GIVEN RECORDS —
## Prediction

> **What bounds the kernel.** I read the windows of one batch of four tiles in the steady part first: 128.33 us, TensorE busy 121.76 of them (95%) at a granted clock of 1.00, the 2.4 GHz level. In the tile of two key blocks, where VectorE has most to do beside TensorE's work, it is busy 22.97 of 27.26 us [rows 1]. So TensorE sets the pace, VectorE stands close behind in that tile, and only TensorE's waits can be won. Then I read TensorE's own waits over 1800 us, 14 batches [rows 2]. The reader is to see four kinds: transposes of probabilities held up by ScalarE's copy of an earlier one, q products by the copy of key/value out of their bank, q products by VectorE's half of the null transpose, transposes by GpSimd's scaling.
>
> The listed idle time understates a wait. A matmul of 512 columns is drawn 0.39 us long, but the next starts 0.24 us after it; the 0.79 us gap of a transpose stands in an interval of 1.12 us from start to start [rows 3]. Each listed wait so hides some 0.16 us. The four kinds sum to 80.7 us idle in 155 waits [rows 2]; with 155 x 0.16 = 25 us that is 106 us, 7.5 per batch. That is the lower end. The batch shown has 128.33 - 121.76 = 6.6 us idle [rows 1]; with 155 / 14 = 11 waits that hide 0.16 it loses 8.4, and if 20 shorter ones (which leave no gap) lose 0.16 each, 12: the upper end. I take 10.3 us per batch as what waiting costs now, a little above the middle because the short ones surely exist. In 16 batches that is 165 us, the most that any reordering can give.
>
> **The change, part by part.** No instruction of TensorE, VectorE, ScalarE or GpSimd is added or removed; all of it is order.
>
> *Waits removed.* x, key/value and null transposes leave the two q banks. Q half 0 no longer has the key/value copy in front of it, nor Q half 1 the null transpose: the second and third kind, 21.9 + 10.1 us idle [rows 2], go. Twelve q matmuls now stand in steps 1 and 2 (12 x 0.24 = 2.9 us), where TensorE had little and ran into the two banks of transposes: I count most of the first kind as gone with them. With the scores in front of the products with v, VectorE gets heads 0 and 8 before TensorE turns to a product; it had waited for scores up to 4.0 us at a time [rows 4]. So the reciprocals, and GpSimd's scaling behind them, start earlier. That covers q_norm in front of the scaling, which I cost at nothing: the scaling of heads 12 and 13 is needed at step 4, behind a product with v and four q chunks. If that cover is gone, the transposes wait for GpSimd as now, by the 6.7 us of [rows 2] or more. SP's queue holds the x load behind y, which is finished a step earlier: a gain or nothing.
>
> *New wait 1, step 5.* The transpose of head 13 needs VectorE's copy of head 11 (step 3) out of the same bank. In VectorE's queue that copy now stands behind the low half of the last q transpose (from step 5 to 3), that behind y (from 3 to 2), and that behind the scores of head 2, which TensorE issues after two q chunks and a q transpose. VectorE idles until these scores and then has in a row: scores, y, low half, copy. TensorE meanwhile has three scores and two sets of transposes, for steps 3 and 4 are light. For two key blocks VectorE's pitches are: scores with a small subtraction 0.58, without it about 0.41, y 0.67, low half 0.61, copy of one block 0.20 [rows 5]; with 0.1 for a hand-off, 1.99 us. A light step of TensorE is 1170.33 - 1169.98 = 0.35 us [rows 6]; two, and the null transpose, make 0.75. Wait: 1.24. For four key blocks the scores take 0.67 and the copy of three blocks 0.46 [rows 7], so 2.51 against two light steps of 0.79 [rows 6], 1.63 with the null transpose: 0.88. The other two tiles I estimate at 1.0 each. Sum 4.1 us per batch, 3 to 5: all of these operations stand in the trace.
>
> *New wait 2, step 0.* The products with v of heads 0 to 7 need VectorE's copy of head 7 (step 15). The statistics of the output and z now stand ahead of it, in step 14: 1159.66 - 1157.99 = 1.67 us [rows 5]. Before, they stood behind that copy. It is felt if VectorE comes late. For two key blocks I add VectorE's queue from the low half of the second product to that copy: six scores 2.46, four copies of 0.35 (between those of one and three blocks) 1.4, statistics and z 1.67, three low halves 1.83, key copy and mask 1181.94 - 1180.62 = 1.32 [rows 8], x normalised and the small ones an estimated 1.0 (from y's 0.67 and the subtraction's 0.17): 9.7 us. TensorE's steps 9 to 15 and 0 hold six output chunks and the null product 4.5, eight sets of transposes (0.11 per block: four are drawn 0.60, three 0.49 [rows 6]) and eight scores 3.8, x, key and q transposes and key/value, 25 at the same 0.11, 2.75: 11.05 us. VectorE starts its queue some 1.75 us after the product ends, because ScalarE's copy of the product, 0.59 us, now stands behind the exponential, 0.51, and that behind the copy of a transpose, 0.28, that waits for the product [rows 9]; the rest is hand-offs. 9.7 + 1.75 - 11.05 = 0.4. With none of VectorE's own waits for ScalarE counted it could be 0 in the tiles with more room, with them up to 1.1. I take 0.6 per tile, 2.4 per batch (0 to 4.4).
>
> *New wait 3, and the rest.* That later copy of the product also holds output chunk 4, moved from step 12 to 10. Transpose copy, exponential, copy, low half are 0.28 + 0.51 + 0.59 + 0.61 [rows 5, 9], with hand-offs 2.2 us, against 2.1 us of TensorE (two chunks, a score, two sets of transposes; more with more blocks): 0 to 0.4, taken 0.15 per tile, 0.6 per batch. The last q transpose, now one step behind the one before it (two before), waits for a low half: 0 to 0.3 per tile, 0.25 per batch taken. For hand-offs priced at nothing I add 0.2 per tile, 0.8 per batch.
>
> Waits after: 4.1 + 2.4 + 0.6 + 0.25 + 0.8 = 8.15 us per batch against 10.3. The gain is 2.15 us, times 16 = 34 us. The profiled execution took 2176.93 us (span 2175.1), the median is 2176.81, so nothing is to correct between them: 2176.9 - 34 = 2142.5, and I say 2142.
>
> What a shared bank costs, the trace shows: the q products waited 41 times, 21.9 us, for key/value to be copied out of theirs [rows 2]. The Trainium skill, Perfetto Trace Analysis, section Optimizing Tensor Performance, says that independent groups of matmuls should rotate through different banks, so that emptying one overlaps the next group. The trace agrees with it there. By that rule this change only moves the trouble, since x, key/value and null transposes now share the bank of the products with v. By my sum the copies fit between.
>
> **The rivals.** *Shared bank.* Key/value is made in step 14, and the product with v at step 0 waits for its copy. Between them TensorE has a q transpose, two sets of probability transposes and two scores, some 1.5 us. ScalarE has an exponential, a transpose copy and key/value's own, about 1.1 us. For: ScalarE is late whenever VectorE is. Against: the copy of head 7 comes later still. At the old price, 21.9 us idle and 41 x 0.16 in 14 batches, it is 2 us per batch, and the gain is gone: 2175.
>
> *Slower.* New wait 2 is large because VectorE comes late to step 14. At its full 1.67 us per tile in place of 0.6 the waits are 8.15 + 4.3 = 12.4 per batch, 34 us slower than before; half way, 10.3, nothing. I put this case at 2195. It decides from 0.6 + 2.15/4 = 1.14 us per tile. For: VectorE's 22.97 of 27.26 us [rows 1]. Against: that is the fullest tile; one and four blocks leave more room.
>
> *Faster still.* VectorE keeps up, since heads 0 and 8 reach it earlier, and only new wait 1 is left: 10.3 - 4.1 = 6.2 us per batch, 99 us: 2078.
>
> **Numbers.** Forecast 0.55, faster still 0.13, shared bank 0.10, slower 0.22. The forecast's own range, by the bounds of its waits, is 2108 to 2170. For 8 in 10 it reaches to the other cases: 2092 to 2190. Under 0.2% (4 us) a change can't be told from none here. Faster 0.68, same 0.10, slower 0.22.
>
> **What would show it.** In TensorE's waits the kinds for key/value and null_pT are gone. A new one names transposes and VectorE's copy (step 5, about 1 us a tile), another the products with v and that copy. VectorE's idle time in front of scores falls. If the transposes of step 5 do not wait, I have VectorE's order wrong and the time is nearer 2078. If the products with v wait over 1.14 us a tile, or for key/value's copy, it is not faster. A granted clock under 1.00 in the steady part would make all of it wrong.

ABOUT THIS TASK —
Transcribe the material above word for word.

RESPONSE —
## Prediction

> **What bounds the kernel.** I read the windows of one batch of four tiles in the steady part first: 128.33 us, TensorE busy 121.76 of them (95%) at a granted clock of 1.00, the 2.4 GHz level. In the tile of two key blocks, where VectorE has most to do beside TensorE's work, it is busy 22.97 of 27.26 us [rows 1]. So TensorE sets the pace, VectorE stands close behind in that tile, and only TensorE's waits can be won. Then I read TensorE's own waits over 1800 us, 14 batches [rows 2]. The reader is to see four kinds: transposes of probabilities held up by ScalarE's copy of an earlier one, q products by the copy of key/value out of their bank, q products by VectorE's half of the null transpose, transposes by GpSimd's scaling.
>
> The listed idle time understates a wait. A matmul of 512 columns is drawn 0.39 us long, but the next starts 0.24 us after it; the 0.79 us gap of a transpose stands in an interval of 1.12 us from start to start [rows 3]. Each listed wait so hides some 0.16 us. The four kinds sum to 80.7 us idle in 155 waits [rows 2]; with 155 x 0.16 = 25 us that is 106 us, 7.5 per batch. That is the lower end. The batch shown has 128.33 - 121.76 = 6.6 us idle [rows 1]; with 155 / 14 = 11 waits that hide 0.16 it loses 8.4, and if 20 shorter ones (which leave no gap) lose 0.16 each, 12: the upper end. I take 10.3 us per batch as what waiting costs now, a little above the middle because the short ones surely exist. In 16 batches that is 165 us, the most that any reordering can give.
>
> **The change, part by part.** No instruction of TensorE, VectorE, ScalarE or GpSimd is added or removed; all of it is order.
>
> *Waits removed.* x, key/value and null transposes leave the two q banks. Q half 0 no longer has the key/value copy in front of it, nor Q half 1 the null transpose: the second and third kind, 21.9 + 10.1 us idle [rows 2], go. Twelve q matmuls now stand in steps 1 and 2 (12 x 0.24 = 2.9 us), where TensorE had little and ran into the two banks of transposes: I count most of the first kind as gone with them. With the scores in front of the products with v, VectorE gets heads 0 and 8 before TensorE turns to a product; it had waited for scores up to 4.0 us at a time [rows 4]. So the reciprocals, and GpSimd's scaling behind them, start earlier. That covers q_norm in front of the scaling, which I cost at nothing: the scaling of heads 12 and 13 is needed at step 4, behind a product with v and four q chunks. If that cover is gone, the transposes wait for GpSimd as now, by the 6.7 us of [rows 2] or more. SP's queue holds the x load behind y, which is finished a step earlier: a gain or nothing.
>
> *New wait 1, step 5.* The transpose of head 13 needs VectorE's copy of head 11 (step 3) out of the same bank. In VectorE's queue that copy now stands behind the low half of the last q transpose (from step 5 to 3), that behind y (from 3 to 2), and that behind the scores of head 2, which TensorE issues after two q chunks and a q transpose. VectorE idles until these scores and then has in a row: scores, y, low half, copy. TensorE meanwhile has three scores and two sets of transposes, for steps 3 and 4 are light. For two key blocks VectorE's pitches are: scores with a small subtraction 0.58, without it about 0.41, y 0.67, low half 0.61, copy of one block 0.20 [rows 5]; with 0.1 for a hand-off, 1.99 us. A light step of TensorE is 1170.33 - 1169.98 = 0.35 us [rows 6]; two, and the null transpose, make 0.75. Wait: 1.24. For four key blocks the scores take 0.67 and the copy of three blocks 0.46 [rows 7], so 2.51 against two light steps of 0.79 [rows 6], 1.63 with the null transpose: 0.88. The other two tiles I estimate at 1.0 each. Sum 4.1 us per batch, 3 to 5: all of these operations stand in the trace.
>
> *New wait 2, step 0.* The products with v of heads 0 to 7 need VectorE's copy of head 7 (step 15). The statistics of the output and z now stand ahead of it, in step 14: 1159.66 - 1157.99 = 1.67 us [rows 5]. Before, they stood behind that copy. It is felt if VectorE comes late. For two key blocks I add VectorE's queue from the low half of the second product to that copy: six scores 2.46, four copies of 0.35 (between those of one and three blocks) 1.4, statistics and z 1.67, three low halves 1.83, key copy and mask 1181.94 - 1180.62 = 1.32 [rows 8], x normalised and the small ones an estimated 1.0 (from y's 0.67 and the subtraction's 0.17): 9.7 us. TensorE's steps 9 to 15 and 0 hold six output chunks and the null product 4.5, eight sets of transposes (0.11 per block: four are drawn 0.60, three 0.49 [rows 6]) and eight scores 3.8, x, key and q transposes and key/value, 25 at the same 0.11, 2.75: 11.05 us. VectorE starts its queue some 1.75 us after the product ends, because ScalarE's copy of the product, 0.59 us, now stands behind the exponential, 0.51, and that behind the copy of a transpose, 0.28, that waits for the product [rows 9]; the rest is hand-offs. 9.7 + 1.75 - 11.05 = 0.4. With none of VectorE's own waits for ScalarE counted it could be 0 in the tiles with more room, with them up to 1.1. I take 0.6 per tile, 2.4 per batch (0 to 4.4).
>
> *New wait 3, and the rest.* That later copy of the product also holds output chunk 4, moved from step 12 to 10. Transpose copy, exponential, copy, low half are 0.28 + 0.51 + 0.59 + 0.61 [rows 5, 9], with hand-offs 2.2 us, against 2.1 us of TensorE (two chunks, a score, two sets of transposes; more with more blocks): 0 to 0.4, taken 0.15 per tile, 0.6 per batch. The last q transpose, now one step behind the one before it (two before), waits for a low half: 0 to 0.3 per tile, 0.25 per batch taken. For hand-offs priced at nothing I add 0.2 per tile, 0.8 per batch.
>
> Waits after: 4.1 + 2.4 + 0.6 + 0.25 + 0.8 = 8.15 us per batch against 10.3. The gain is 2.15 us, times 16 = 34 us. The profiled execution took 2176.93 us (span 2175.1), the median is 2176.81, so nothing is to correct between them: 2176.9 - 34 = 2142.5, and I say 2142.
>
> What a shared bank costs, the trace shows: the q products waited 41 times, 21.9 us, for key/value to be copied out of theirs [rows 2]. The Trainium skill, Perfetto Trace Analysis, section Optimizing Tensor Performance, says that independent groups of matmuls should rotate through different banks, so that emptying one overlaps the next group. The trace agrees with it there. By that rule this change only moves the trouble, since x, key/value and null transposes now share the bank of the products with v. By my sum the copies fit between.
>
> **The rivals.** *Shared bank.* Key/value is made in step 14, and the product with v at step 0 waits for its copy. Between them TensorE has a q transpose, two sets of probability transposes and two scores, some 1.5 us. ScalarE has an exponential, a transpose copy and key/value's own, about 1.1 us. For: ScalarE is late whenever VectorE is. Against: the copy of head 7 comes later still. At the old price, 21.9 us idle and 41 x 0.16 in 14 batches, it is 2 us per batch, and the gain is gone: 2175.
>
> *Slower.* New wait 2 is large because VectorE comes late to step 14. At its full 1.67 us per tile in place of 0.6 the waits are 8.15 + 4.3 = 12.4 per batch, 34 us slower than before; half way, 10.3, nothing. I put this case at 2195. It decides from 0.6 + 2.15/4 = 1.14 us per tile. For: VectorE's 22.97 of 27.26 us [rows 1]. Against: that is the fullest tile; one and four blocks leave more room.
>
> *Faster still.* VectorE keeps up, since heads 0 and 8 reach it earlier, and only new wait 1 is left: 10.3 - 4.1 = 6.2 us per batch, 99 us: 2078.
>
> **Numbers.** Forecast 0.55, faster still 0.13, shared bank 0.10, slower 0.22. The forecast's own range, by the bounds of its waits, is 2108 to 2170. For 8 in 10 it reaches to the other cases: 2092 to 2190. Under 0.2% (4 us) a change can't be told from none here. Faster 0.68, same 0.10, slower 0.22.
>
> **What would show it.** In TensorE's waits the kinds for key/value and null_pT are gone. A new one names transposes and VectorE's copy (step 5, about 1 us a tile), another the products with v and that copy. VectorE's idle time in front of scores falls. If the transposes of step 5 do not wait, I have VectorE's order wrong and the time is nearer 2078. If the products with v wait over 1.14 us a tile, or for key/value's copy, it is not faster. A granted clock under 1.00 in the steady part would make all of it wrong.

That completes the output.